Wekinator has some limitations regarding the range of algorithms it offers, as the user lacks control over the model architecture and the model’s hyperparameters.


Wekinator is an outstanding tool that makes certain aspects of machine learning accessible. Its compatibility with OSC allows for seamless integration into various systems. It is an ideal fit for quick experimentation and serves as a valuable tool for teaching creative practitioners the fundamentals of machine learning on an intuitive level.

However, it does feel somewhat dated and experimental, offering no control over the hyperparameters of its built-in models. Additionally, it does not utilize the latest software libraries, such as PyTorch or TensorFlow. Being a Java application, it supports all operating systems, but Java is a relatively uncommon programming language in the field of machine learning.

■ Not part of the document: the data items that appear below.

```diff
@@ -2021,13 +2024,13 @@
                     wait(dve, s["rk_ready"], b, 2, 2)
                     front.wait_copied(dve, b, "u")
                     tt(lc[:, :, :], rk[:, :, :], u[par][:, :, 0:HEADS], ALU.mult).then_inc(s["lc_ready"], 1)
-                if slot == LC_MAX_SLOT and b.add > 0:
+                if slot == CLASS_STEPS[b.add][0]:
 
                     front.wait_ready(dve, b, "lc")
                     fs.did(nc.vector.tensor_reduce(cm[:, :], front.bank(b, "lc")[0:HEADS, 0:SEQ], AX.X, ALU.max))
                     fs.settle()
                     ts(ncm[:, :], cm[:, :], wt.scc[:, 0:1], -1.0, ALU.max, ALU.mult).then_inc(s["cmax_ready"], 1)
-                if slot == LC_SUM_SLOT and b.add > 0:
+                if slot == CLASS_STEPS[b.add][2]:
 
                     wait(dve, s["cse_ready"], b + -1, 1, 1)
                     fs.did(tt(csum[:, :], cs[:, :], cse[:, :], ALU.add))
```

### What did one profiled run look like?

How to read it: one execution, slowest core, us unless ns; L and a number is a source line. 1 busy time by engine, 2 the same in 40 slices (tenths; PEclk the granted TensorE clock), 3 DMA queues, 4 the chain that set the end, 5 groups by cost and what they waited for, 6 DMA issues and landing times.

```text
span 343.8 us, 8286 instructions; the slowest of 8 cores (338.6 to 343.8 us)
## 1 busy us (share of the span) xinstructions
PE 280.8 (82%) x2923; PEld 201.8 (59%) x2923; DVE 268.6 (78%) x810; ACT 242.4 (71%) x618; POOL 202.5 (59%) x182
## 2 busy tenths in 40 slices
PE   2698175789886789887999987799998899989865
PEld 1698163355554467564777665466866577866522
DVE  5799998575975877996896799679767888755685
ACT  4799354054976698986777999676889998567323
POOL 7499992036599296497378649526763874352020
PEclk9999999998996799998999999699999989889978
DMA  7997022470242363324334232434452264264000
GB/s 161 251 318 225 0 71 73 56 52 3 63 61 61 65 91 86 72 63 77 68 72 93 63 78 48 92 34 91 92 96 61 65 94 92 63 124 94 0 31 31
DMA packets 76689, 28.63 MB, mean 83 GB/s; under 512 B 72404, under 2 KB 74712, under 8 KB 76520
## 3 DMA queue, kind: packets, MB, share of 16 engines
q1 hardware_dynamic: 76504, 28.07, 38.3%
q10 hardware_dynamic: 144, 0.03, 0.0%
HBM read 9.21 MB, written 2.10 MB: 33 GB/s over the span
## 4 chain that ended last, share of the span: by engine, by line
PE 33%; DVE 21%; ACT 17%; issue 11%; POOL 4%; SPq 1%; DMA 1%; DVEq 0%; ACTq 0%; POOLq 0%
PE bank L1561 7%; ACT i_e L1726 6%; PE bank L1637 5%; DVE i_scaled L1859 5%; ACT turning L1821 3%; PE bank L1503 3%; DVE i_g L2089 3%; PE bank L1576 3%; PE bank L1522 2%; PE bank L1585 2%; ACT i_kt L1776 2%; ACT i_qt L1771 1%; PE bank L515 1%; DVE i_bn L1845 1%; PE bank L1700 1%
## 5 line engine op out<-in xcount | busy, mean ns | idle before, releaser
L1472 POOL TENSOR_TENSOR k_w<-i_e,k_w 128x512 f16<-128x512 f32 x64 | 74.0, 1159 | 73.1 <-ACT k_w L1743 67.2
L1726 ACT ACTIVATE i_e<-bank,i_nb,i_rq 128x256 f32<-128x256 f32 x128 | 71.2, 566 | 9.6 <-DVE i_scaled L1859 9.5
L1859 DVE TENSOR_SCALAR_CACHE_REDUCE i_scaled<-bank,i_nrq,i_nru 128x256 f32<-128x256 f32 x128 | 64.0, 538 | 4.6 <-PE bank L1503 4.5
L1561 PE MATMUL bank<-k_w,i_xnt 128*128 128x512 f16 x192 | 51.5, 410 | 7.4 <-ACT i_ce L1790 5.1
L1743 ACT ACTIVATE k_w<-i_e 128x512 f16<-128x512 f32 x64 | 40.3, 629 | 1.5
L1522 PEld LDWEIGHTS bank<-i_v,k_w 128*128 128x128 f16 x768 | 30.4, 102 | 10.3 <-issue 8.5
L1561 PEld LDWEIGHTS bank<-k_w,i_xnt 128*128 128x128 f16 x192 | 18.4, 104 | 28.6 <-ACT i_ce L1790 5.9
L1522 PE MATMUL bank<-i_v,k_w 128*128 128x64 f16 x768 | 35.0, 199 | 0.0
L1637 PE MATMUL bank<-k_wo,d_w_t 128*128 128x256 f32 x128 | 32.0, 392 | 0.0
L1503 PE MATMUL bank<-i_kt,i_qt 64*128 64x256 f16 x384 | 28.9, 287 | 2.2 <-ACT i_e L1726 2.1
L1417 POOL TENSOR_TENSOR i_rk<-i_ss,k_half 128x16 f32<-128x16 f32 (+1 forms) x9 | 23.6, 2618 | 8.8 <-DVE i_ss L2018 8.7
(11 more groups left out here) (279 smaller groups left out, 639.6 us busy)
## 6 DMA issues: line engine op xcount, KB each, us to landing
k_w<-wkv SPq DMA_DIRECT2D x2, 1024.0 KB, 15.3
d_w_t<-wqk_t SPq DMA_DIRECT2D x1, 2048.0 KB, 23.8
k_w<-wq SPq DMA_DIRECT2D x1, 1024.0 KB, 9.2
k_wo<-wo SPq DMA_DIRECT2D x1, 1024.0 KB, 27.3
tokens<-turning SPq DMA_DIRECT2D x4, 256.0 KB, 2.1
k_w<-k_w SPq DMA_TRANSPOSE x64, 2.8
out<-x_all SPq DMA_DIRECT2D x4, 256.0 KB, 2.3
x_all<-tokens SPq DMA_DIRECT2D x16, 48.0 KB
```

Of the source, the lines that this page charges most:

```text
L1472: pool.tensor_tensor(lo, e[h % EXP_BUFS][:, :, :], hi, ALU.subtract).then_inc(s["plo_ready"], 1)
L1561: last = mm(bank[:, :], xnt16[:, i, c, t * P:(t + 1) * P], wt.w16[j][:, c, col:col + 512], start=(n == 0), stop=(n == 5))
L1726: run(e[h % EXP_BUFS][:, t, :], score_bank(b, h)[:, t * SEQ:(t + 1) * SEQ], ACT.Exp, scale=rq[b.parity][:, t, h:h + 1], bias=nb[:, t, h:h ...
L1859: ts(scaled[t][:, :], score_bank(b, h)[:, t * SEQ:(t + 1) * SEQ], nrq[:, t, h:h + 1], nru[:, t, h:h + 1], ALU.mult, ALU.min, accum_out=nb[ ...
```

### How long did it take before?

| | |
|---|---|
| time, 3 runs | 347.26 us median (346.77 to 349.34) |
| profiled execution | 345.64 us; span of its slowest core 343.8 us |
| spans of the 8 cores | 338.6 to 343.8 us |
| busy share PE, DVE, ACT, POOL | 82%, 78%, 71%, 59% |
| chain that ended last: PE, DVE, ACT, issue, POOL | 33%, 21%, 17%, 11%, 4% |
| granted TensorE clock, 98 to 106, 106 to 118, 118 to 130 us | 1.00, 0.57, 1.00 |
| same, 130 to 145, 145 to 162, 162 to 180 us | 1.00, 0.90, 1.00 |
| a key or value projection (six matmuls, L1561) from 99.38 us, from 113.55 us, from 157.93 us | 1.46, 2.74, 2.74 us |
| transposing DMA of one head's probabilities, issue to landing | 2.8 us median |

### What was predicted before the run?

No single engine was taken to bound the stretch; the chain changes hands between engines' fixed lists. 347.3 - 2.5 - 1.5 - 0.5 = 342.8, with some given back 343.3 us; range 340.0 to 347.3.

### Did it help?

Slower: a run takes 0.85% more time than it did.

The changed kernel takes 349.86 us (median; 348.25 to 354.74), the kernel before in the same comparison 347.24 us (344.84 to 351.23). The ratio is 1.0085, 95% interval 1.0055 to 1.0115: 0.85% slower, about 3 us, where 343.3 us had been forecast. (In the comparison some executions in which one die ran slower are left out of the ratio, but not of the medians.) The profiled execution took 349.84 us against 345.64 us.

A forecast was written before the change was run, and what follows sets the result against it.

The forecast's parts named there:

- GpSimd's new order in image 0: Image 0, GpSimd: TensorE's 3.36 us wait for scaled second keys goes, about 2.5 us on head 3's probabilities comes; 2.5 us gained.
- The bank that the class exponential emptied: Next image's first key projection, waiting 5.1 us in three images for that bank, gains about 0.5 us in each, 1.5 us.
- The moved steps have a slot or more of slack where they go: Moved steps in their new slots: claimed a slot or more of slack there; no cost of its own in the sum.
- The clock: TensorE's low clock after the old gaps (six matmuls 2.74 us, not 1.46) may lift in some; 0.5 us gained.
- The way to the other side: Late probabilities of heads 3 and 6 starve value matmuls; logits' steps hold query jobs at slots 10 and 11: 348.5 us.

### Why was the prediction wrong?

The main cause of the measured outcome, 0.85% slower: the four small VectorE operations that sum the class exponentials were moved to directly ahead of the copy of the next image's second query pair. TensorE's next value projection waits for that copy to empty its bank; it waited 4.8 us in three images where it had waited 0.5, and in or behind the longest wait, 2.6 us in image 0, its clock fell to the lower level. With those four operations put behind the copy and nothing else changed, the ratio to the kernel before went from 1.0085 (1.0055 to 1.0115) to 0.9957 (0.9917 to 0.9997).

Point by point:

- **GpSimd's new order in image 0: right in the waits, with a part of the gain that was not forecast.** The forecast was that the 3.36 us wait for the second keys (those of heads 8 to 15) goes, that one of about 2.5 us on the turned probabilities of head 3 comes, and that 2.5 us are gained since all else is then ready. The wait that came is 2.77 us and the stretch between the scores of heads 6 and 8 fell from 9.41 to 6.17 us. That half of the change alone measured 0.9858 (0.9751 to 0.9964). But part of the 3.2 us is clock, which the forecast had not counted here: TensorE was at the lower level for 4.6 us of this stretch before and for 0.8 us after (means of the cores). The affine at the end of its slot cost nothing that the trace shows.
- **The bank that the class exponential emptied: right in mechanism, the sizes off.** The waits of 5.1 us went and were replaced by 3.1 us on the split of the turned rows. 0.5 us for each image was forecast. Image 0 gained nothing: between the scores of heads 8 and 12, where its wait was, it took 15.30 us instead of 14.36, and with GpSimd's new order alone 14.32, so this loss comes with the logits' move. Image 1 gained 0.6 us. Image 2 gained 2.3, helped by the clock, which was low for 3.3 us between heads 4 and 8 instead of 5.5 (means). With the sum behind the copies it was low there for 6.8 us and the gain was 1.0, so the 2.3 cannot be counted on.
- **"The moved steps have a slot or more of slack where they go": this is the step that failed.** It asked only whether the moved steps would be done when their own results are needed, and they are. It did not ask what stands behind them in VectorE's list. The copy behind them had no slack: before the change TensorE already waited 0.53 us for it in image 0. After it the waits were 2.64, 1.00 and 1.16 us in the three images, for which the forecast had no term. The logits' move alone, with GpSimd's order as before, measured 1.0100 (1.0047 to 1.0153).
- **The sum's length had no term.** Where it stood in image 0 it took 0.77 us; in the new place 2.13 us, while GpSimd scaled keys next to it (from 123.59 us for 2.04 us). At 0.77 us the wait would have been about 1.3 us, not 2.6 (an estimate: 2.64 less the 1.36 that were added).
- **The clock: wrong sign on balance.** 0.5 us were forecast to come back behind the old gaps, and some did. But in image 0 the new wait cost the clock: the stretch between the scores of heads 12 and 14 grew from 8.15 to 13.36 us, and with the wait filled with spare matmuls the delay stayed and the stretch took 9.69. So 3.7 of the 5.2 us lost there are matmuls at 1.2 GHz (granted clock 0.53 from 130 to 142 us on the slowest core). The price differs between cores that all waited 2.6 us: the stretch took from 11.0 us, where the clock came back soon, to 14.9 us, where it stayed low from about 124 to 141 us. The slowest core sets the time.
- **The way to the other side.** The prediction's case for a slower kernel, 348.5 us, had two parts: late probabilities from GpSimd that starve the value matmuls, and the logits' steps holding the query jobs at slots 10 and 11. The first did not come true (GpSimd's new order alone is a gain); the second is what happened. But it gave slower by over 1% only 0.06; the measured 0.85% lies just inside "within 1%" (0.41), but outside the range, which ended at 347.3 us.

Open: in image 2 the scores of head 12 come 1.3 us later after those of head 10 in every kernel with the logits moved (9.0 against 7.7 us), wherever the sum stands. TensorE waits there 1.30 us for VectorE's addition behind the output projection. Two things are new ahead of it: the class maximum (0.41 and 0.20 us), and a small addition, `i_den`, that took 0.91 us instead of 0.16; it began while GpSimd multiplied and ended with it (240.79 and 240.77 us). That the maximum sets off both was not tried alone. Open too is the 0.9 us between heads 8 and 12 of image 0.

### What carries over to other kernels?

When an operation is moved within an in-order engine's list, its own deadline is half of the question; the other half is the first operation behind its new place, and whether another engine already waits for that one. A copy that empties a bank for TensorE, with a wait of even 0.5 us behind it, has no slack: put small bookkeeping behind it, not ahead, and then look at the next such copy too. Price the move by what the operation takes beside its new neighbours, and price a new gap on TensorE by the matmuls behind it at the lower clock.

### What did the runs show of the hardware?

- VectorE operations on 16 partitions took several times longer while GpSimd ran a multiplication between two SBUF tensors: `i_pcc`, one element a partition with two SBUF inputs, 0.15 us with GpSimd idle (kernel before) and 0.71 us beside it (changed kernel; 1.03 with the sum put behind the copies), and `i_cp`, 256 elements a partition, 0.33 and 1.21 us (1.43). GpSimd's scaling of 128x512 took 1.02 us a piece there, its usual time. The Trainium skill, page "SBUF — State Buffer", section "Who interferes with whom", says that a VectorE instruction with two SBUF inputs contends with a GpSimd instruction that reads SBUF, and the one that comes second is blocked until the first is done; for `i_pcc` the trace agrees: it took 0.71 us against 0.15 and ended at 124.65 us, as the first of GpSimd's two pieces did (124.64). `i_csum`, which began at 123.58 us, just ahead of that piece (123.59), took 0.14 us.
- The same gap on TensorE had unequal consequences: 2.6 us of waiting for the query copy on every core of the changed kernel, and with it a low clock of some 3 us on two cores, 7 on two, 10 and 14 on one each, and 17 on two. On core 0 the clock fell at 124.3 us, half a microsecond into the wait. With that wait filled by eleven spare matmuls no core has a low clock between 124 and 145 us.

The concept behind Wekinator is exceptional, and it shouldn’t be too challenging to create a similar tool in Python, enabling artists or developers to integrate their own PyTorch or TensorFlow models. It supports the goal of making machine learning accessible to everyone and provides valuable insights into the features that ML tools for non-experts should offer. Perhaps we can develop new tools to break down even more barriers, allowing practitioners and developers to learn from one another.

In any case, if you’re interested in experimenting with simple machine learning models that process various types of generated input, give Wekinator a try.


  1. Fiebrink, R. (2019). Machine learning education for artists, musicians, and other creative practitioners. ACM Trans. Comput. Educ., 19(4).
  2. Hilton, C., Plant, N., González Dı́az Carlos, Perry, P., Gibson, R., Martelli, B., Zbyszynski, M., Fiebrink, R., & Gillies, M. (2021). InteractML: Making machine learning accessible for creative practitioners working with movement interaction in immersive media. Proceedings of the 27th ACM Symposium on Virtual Reality Software and Technology.